EXERCISE OBJECTIVE ▸ Below are some records. Return exactly the lines from the one containing "FIFO DVE queue." through the one containing "14. X and output.", both included, and only those.

Collected data entries

......

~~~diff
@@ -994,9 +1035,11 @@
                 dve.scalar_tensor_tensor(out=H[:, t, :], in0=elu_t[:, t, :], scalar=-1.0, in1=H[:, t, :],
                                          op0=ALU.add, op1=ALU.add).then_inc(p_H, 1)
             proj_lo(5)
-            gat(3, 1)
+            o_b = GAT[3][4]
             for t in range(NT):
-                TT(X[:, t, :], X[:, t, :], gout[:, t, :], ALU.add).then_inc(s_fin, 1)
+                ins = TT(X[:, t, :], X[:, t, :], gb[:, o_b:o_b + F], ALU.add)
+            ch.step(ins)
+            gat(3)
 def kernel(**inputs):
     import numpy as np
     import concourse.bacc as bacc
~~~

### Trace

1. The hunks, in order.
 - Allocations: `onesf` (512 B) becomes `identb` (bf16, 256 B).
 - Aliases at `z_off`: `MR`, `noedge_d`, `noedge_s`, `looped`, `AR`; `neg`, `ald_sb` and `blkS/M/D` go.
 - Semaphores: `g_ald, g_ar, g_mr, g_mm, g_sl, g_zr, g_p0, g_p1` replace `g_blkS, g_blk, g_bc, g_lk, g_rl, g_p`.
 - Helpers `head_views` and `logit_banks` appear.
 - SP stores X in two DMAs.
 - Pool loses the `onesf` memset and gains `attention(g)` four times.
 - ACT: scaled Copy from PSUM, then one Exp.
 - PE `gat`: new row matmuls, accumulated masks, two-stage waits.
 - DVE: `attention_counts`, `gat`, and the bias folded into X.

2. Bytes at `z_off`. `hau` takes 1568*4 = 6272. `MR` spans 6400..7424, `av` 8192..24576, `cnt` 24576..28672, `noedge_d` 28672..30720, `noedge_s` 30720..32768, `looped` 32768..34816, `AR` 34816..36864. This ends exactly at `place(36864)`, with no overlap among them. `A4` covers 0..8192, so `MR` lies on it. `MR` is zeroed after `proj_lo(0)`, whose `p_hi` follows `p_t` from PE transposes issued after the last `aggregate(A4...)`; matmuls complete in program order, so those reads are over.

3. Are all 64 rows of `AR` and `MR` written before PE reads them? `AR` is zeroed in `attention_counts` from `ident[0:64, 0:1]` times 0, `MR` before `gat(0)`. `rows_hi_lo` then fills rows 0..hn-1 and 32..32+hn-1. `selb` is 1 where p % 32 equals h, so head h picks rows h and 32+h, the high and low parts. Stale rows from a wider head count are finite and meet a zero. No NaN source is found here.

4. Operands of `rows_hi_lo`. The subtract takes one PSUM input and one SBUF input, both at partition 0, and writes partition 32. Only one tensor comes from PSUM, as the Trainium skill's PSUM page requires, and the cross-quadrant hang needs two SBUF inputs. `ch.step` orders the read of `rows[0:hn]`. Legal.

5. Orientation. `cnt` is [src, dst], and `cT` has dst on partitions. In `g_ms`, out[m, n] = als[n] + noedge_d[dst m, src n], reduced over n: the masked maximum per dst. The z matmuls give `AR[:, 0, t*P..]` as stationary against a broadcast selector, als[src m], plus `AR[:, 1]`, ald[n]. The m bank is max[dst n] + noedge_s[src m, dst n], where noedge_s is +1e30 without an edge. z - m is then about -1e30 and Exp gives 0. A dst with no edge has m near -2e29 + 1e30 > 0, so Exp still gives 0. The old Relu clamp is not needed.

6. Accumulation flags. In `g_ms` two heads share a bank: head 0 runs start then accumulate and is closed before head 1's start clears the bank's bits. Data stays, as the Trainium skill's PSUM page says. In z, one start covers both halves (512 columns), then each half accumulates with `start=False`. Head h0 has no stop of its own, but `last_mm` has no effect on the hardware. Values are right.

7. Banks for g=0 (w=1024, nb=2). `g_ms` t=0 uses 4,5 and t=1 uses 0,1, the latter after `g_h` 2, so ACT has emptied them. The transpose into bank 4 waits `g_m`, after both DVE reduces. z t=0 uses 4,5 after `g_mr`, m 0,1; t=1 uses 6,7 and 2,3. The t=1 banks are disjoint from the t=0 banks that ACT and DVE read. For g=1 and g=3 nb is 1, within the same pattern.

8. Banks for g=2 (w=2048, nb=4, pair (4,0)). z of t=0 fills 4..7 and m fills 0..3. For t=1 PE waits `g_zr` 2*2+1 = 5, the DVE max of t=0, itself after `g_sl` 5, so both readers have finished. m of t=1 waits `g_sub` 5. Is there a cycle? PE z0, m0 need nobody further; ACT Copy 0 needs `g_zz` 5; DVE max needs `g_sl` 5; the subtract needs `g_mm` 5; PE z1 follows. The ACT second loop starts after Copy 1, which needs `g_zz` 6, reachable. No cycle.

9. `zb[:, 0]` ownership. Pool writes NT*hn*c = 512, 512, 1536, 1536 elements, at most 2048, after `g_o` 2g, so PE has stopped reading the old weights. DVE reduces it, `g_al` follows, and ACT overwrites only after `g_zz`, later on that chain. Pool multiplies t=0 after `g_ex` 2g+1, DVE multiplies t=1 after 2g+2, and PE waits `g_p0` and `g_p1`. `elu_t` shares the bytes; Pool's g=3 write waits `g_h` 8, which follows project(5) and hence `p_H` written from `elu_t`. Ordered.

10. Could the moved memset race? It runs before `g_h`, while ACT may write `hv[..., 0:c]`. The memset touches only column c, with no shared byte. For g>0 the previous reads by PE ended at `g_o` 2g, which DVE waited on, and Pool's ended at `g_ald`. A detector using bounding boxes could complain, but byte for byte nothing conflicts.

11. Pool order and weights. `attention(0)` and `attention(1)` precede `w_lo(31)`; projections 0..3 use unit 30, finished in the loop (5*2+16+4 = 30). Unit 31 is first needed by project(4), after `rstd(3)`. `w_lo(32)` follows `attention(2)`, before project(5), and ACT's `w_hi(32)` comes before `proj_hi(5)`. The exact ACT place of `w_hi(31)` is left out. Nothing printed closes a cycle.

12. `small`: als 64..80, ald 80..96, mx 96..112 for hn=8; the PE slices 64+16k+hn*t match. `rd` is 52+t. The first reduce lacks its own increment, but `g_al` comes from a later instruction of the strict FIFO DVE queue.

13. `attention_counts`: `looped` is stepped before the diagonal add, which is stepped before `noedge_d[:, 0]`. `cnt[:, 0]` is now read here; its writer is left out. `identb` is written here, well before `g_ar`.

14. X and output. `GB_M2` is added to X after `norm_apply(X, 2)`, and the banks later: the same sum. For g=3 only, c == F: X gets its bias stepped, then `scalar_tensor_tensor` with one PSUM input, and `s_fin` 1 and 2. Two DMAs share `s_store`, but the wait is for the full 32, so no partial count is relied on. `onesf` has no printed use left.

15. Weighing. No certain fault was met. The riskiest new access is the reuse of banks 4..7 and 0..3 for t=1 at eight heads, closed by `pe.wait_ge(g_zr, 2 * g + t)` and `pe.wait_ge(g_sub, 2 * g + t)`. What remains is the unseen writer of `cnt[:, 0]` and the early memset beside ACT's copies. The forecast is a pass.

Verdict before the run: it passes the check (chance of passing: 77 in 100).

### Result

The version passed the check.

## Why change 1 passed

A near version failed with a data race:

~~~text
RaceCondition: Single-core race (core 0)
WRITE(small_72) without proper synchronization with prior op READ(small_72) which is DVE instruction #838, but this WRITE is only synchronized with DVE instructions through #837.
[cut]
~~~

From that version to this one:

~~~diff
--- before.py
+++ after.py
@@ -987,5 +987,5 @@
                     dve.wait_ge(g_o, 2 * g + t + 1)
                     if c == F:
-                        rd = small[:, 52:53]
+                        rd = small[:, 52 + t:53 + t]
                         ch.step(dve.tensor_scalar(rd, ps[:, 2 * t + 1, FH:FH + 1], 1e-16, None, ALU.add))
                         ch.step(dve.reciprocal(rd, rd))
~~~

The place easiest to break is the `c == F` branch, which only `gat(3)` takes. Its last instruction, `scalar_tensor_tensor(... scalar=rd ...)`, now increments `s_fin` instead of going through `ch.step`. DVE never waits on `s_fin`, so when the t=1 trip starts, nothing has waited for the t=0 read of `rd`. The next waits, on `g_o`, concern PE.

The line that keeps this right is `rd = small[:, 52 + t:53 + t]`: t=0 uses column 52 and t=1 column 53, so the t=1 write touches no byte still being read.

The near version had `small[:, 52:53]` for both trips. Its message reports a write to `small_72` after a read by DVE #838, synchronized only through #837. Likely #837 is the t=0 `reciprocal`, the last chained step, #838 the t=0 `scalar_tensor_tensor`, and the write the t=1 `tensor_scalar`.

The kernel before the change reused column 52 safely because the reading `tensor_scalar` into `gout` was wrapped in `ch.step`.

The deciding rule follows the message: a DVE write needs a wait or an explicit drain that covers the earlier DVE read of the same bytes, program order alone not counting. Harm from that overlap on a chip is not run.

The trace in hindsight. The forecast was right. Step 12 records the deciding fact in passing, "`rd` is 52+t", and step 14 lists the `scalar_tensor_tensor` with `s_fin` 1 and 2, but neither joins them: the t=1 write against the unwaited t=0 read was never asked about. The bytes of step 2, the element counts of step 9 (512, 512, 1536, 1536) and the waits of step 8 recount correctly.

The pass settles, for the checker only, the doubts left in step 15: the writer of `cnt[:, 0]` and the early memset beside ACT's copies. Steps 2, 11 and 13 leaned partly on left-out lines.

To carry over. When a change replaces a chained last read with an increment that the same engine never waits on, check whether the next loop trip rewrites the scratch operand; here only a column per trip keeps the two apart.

......

TASK ANSWER ▸
12. `small`: als 64..80, ald 80..96, mx 96..112 for hn=8; the PE slices 64+16k+hn*t match. `rd` is 52+t. The first reduce lacks its own increment, but `g_al` comes from a later instruction of the strict FIFO DVE queue.

13. `attention_counts`: `looped` is stepped before the diagonal add, which is stepped before `noedge_d[:, 0]`. `cnt[:, 0]` is now read here; its writer is left out. `identb` is written here, well before `g_ar`.

14. X and output. `GB_M2` is added to X after `norm_apply(X, 2)`, and the banks later: the same sum. For g=3 only, c == F: X gets its bias stepped, then `scalar_tensor_tensor` with one PSUM input, and `s_fin` 1 and 2. Two DMAs share `s_store`, but the wait is for the full 32, so no partial count is relied on. `onesf` has no printed use left.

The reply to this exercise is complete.